Ritornate al Signore, vostro Dio, perché egli è misericordioso e pietoso, lento all'ira, di grande amore (Gl 2,13).
Di questo voi siete testimoni
Di cosa dobbiamo essere testimoni se non dell'amore misericordioso del Padre? del suo perdono, del mistero di morte e resurrezione! Annunciamo la tua morte o Signore, proclamiamo la tua resurrezione, nell'attesa della tua venuta, è l'espressione liturgica che riecheggia san Paolo: Ogni volta infatti che mangiate questo pane e bevete al calice, voi annunciate la morte del Signore, finché egli venga (1Cor 11,26).

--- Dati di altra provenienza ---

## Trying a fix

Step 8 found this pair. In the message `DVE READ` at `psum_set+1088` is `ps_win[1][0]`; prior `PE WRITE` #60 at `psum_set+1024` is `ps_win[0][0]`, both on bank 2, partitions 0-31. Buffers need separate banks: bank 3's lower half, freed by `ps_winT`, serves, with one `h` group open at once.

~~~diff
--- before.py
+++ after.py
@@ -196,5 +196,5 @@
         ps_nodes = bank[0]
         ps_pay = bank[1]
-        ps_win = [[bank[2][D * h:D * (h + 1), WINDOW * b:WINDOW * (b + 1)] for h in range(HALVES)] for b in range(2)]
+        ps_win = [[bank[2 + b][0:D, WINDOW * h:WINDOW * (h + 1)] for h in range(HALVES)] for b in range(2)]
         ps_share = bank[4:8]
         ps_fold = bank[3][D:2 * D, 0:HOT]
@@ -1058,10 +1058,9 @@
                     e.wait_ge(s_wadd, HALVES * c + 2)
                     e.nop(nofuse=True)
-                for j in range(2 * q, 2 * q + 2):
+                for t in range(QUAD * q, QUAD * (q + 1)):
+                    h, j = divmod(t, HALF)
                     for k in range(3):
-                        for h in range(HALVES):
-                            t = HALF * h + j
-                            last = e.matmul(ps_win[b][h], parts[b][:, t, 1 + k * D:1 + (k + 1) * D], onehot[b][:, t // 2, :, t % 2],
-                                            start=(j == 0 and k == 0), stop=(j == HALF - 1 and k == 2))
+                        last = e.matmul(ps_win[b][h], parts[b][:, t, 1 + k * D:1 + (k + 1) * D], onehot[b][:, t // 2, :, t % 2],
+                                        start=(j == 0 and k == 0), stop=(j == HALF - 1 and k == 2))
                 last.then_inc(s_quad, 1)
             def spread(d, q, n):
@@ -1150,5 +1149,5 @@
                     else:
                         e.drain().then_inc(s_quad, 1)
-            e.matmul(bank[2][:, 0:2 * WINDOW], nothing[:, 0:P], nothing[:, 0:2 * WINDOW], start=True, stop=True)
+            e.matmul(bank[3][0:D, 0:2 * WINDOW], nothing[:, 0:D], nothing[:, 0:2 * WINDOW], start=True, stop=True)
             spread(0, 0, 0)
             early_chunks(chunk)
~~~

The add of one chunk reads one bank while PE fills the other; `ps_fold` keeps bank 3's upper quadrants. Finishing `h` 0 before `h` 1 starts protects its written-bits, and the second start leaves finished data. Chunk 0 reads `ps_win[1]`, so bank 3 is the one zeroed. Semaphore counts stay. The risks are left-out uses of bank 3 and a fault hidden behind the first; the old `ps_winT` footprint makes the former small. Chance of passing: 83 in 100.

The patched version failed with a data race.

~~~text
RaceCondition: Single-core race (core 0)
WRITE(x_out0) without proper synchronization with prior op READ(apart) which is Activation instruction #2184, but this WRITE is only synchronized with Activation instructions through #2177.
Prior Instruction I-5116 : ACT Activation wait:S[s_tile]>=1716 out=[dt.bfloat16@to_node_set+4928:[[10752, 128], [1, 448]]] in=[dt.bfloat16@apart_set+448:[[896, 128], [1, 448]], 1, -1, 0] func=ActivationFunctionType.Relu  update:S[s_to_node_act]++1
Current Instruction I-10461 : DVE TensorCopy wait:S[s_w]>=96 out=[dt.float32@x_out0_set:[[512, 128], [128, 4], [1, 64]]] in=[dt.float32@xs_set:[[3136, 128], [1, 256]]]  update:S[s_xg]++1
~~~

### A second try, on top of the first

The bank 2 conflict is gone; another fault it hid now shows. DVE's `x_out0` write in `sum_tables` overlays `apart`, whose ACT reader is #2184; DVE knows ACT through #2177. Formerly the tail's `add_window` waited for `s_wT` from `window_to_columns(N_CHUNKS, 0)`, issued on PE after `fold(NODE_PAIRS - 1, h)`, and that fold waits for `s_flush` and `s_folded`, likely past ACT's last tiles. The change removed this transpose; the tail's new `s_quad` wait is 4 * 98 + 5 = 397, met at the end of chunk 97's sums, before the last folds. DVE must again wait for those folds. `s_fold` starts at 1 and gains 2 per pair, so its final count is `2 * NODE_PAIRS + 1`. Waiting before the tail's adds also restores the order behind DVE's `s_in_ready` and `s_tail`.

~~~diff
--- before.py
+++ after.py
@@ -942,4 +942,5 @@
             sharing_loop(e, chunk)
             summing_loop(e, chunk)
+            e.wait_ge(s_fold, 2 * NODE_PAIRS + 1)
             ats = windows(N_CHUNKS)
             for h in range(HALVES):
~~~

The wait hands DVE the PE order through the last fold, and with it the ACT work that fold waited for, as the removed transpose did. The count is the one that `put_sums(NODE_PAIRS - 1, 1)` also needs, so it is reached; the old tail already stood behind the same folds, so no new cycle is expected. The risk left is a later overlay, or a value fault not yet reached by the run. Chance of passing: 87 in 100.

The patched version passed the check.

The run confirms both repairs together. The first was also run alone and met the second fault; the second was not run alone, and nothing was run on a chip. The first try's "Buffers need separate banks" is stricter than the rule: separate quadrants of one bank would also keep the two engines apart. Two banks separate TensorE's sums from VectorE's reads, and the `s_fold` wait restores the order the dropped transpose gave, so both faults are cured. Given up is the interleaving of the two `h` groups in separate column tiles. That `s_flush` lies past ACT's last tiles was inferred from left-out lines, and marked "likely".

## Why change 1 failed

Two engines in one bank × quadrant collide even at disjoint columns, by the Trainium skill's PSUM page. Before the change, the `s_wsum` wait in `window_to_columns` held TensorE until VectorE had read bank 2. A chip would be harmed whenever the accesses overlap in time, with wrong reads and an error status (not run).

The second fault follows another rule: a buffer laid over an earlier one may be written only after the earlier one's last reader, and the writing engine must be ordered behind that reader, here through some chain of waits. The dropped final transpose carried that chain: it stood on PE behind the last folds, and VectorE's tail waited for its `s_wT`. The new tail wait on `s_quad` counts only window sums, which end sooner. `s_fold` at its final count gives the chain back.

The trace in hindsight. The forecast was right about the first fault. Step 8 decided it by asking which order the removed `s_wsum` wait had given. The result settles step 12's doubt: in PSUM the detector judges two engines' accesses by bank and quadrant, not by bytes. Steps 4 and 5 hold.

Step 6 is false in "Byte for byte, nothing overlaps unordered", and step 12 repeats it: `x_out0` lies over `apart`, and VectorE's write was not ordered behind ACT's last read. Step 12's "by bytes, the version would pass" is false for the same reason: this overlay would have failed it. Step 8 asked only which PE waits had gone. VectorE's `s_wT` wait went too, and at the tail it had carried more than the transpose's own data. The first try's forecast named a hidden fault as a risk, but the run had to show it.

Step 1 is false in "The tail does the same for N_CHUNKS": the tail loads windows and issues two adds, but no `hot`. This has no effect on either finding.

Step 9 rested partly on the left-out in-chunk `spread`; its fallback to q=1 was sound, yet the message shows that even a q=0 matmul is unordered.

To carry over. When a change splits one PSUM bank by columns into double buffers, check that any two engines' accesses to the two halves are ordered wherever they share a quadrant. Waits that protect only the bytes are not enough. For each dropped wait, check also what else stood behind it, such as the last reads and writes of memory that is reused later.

Memori di ciò che nel passato è scritto nella storia (morte e resurrezione di Cristo), viviamo il tempo presente (annunciamo, proclamiamo, mangiamo) in una forte prospettiva di futuro (la sua venuta). La testimonianza è movimento della storia e nella storia, tutt'altro che rintanarsi nel chiuso di una comunità, nel privato di una casa o nell'abitudine di una pratica religiosa. Non dobbiamo essere chiusi, perché avremo la puzza delle cose chiuse. Mai! (Papa Francesco).
Si staccò da loro
Tutti le relazioni vanno vissute a partire e in vista dello staccarsi, dal cordone ombelicale fino alla morte.

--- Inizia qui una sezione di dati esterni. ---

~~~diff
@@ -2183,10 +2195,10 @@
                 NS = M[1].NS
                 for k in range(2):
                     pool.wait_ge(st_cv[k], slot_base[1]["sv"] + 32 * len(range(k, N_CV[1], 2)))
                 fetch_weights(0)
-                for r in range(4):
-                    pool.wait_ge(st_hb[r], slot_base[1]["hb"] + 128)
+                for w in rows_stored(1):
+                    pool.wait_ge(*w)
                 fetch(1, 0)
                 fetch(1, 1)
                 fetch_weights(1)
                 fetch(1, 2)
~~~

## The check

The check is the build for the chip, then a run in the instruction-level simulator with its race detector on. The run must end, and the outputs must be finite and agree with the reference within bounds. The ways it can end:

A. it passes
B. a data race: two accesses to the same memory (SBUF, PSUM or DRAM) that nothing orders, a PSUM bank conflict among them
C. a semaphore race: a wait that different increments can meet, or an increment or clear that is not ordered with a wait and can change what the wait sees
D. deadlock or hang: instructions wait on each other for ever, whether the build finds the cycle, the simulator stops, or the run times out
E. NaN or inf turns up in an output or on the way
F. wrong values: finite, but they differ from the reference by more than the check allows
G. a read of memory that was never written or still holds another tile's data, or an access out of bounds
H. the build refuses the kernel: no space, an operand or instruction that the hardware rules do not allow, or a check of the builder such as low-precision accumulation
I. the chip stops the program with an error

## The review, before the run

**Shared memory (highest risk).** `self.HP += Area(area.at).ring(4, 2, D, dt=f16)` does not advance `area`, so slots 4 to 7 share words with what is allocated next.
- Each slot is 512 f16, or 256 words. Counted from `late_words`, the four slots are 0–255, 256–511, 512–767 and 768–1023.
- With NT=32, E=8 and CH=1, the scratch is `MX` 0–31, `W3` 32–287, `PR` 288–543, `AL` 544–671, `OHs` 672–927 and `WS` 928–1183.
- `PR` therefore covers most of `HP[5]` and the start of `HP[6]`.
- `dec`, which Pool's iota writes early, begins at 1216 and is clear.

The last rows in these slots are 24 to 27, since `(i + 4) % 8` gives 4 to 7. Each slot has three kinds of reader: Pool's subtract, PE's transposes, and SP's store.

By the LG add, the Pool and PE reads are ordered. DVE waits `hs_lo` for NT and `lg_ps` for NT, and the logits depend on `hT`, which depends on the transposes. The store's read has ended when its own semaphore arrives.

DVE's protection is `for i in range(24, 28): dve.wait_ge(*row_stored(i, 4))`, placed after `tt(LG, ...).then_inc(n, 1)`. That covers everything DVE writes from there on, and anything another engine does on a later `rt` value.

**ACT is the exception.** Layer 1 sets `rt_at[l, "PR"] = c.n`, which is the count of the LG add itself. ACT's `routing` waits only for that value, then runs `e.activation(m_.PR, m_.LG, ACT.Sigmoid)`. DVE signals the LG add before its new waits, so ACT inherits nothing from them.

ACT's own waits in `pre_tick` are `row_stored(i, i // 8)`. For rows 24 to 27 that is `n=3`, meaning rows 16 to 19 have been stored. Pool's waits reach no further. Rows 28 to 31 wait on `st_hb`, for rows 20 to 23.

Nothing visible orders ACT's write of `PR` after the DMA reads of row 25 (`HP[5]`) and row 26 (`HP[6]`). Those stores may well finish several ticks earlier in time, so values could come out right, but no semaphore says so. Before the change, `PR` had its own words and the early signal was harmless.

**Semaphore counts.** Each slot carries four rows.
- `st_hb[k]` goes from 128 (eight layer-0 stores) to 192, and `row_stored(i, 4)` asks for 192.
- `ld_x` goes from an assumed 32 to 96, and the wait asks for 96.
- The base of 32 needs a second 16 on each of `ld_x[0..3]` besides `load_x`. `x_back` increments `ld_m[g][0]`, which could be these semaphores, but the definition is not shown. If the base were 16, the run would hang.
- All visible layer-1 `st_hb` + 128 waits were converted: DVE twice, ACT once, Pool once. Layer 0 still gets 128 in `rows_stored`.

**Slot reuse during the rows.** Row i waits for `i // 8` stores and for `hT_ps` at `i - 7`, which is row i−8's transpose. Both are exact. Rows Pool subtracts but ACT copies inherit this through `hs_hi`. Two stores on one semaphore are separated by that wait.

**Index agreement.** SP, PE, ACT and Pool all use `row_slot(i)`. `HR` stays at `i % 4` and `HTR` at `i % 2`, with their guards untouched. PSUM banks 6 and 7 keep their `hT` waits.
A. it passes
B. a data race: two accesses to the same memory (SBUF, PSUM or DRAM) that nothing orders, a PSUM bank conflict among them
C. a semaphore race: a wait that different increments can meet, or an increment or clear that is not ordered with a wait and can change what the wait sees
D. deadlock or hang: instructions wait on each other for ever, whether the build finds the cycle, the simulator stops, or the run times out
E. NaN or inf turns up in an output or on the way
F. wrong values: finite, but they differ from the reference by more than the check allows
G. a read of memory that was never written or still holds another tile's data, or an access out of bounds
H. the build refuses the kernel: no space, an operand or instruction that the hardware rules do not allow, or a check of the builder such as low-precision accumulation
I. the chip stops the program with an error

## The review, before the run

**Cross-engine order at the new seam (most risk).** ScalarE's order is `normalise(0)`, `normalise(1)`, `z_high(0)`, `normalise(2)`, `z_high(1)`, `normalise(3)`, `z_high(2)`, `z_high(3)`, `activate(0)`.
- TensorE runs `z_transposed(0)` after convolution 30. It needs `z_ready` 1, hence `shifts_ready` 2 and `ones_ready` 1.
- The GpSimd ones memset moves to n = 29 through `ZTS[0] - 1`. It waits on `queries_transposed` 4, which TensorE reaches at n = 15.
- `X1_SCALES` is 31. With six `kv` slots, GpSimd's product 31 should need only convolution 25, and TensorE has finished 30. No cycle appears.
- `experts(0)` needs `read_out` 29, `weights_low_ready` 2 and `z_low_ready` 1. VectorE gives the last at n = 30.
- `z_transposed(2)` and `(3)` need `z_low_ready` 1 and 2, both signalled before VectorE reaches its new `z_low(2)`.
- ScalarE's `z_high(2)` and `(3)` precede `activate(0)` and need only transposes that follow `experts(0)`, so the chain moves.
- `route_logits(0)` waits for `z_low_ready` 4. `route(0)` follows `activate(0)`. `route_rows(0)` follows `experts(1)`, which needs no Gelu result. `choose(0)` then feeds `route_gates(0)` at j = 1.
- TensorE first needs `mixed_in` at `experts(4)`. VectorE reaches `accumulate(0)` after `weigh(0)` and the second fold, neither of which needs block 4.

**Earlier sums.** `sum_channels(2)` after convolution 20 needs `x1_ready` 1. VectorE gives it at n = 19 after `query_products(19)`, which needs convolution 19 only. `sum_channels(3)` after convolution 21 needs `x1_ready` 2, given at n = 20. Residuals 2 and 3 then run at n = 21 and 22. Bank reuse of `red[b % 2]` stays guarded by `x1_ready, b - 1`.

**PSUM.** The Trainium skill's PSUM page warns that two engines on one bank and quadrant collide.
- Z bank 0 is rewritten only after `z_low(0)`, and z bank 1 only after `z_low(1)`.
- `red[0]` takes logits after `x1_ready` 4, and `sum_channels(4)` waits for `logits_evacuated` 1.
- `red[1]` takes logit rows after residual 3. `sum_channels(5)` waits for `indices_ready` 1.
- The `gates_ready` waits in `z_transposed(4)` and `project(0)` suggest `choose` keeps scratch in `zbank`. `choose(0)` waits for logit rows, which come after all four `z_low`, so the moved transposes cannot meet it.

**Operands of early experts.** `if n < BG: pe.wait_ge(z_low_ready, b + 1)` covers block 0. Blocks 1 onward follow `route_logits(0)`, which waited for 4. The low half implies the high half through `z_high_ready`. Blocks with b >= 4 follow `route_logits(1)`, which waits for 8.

Anche l'amore è in funzione del distacco anche se a noi pare indesiderato e impossibile; pensiamo ai genitori e figli e quanto sia negativo il prolungarsi di una relazione che non permetta ai figli di camminare da soli. Il distacco non è un calo di amore, che resta immutato, ma si trasforma, si definisce meglio, cresce: il distacco riconosce la piena libertà dell'altro.

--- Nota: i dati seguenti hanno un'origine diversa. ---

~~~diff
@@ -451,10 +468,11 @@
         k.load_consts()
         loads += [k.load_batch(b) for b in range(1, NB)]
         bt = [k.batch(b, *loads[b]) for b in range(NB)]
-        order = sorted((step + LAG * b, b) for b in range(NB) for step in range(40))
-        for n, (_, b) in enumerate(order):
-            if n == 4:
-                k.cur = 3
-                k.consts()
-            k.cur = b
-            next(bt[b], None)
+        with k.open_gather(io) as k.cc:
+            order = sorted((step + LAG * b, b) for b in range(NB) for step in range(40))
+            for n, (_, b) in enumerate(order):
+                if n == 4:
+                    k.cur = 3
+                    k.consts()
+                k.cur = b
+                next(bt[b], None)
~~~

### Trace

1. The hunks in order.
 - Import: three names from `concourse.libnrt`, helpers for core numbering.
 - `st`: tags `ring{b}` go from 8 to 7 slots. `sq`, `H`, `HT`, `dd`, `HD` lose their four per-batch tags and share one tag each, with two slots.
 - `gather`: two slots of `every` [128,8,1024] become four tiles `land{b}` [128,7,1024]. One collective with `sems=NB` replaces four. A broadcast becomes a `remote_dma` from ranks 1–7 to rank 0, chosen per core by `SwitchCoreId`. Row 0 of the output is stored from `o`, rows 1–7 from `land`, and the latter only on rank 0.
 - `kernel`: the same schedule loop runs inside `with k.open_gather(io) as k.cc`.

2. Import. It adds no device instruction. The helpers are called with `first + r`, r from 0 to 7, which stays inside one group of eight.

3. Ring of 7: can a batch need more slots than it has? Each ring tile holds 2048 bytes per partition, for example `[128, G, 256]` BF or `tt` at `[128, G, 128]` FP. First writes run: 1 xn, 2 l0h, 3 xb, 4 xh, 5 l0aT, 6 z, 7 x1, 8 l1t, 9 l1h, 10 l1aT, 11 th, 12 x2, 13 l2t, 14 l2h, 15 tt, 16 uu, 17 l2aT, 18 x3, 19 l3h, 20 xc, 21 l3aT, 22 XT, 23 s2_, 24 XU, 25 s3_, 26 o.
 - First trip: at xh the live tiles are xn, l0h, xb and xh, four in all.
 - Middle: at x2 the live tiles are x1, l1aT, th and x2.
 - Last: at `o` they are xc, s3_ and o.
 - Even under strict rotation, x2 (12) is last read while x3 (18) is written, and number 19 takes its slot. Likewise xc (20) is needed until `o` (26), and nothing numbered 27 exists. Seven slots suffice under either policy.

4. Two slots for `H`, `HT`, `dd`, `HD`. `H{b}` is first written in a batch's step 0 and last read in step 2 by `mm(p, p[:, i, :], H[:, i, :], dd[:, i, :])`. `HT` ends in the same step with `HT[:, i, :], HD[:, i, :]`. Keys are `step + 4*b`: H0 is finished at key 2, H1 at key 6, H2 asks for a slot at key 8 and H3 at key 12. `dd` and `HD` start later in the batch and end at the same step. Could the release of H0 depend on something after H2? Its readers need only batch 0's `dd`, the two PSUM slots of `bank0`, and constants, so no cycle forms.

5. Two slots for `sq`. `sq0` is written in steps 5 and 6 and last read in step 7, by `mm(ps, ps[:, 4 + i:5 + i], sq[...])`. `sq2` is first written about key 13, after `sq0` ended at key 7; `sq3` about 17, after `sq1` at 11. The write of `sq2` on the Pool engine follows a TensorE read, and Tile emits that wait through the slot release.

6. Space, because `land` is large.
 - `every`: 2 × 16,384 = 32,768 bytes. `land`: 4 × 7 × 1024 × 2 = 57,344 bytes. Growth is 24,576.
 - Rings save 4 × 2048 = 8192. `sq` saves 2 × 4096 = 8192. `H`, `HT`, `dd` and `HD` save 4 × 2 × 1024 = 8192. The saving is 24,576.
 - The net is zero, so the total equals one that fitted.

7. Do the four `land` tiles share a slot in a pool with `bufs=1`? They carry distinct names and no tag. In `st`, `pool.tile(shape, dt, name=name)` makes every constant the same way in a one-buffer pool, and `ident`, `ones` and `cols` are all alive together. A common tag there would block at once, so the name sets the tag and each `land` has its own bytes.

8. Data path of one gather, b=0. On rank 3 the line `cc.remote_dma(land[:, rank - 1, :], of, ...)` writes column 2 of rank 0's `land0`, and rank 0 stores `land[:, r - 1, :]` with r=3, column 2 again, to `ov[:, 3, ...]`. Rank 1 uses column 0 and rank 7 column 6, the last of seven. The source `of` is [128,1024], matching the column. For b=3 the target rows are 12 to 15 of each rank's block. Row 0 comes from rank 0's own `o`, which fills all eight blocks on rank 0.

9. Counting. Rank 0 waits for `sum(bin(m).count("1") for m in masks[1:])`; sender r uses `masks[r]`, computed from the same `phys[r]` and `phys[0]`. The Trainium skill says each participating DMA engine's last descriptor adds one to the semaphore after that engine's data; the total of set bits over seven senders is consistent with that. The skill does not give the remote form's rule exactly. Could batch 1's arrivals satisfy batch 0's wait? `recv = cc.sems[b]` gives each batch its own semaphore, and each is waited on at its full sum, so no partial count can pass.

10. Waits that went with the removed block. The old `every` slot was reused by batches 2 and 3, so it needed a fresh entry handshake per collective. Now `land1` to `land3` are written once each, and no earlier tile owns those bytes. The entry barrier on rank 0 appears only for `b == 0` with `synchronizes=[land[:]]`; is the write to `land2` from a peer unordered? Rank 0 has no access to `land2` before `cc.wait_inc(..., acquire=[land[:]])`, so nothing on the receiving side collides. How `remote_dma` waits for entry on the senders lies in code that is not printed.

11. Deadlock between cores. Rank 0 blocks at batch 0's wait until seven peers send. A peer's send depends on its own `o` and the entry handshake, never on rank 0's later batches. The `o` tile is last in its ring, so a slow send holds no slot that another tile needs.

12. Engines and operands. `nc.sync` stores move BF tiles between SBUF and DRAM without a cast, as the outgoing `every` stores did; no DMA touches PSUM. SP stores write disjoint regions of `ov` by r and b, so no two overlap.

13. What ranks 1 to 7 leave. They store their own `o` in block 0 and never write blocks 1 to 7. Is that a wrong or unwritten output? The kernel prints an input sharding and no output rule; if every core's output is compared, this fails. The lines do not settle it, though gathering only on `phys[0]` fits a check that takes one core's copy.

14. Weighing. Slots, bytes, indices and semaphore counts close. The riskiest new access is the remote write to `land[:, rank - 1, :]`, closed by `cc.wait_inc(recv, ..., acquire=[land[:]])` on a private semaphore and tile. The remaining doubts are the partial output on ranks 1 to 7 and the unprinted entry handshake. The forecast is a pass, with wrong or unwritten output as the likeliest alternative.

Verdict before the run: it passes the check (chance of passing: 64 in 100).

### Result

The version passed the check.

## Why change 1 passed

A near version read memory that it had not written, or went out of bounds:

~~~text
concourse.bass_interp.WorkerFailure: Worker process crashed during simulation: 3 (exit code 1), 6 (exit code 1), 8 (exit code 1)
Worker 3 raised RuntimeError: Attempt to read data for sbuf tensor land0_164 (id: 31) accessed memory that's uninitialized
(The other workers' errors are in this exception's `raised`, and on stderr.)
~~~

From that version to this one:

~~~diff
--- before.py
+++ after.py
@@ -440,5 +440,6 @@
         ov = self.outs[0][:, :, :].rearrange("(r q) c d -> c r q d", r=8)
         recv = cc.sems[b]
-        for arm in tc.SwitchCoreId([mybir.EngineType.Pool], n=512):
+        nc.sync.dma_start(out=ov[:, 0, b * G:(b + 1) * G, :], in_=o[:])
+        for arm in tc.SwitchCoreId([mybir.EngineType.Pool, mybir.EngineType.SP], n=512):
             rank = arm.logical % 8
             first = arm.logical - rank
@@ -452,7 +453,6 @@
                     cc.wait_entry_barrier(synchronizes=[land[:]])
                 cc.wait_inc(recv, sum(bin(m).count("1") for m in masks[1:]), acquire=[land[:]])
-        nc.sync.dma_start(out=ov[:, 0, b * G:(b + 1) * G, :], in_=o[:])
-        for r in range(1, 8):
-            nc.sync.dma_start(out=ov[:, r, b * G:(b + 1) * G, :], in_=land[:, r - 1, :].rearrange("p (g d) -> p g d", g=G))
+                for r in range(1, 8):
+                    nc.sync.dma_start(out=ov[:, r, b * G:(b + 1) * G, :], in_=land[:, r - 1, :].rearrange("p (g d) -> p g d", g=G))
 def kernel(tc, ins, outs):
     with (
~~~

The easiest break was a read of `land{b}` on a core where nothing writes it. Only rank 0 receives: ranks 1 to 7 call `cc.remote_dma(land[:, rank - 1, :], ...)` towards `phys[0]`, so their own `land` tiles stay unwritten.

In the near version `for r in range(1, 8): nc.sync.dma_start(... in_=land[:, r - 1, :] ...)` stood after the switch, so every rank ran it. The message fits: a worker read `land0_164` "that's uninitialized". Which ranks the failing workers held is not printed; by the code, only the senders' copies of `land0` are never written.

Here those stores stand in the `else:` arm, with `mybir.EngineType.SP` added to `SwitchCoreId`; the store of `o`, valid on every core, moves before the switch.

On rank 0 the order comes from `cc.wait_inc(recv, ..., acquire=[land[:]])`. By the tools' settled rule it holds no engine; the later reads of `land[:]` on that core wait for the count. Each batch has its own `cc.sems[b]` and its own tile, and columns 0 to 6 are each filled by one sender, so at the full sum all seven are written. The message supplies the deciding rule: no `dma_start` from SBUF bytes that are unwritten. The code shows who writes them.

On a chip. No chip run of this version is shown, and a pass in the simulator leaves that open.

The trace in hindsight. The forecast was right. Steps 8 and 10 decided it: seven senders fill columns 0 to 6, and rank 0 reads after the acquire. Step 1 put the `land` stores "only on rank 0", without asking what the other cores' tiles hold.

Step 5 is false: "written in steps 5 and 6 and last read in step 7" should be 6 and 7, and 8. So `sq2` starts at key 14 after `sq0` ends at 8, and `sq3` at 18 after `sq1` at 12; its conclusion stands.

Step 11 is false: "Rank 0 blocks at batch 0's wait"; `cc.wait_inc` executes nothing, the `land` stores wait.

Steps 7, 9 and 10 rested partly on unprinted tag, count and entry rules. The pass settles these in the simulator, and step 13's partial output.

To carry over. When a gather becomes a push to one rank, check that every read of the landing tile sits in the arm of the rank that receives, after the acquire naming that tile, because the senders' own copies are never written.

Con il distaccarsi di Gesù non è tutto finito, anzi i discepoli sono spinti a crescere camminando con le loro gambe, incerte e fragili, capaci di moltiplicarsi nella dedizione, di continuare quel mistero di Incarnazione che il Verbo ha iniziato abitando in mezzo agli uomini. Questo impegno è più vero oggi che nei secoli passati perché i cristiani vivono, agiscono, testimoniano in un mondo che si ispira ad altri valori rispetto al Vangelo, divenuto egoista, poco tollerante, inaccogliente. La fede è diventata non comune, se ne mantiene i simboli ma per motivi altri rispetto ad una testimonianza di Fede che per molti ha la caratteristica della eccezionalità se non proprio della anormalità.
«Uomini di Galilea, perché state a guardare il cielo?» (At1,11) chiedono gli uomini in bianche vesti agli apostoli: oggi più che mai i cristiani sono chiamati a guardare la terra che abitano.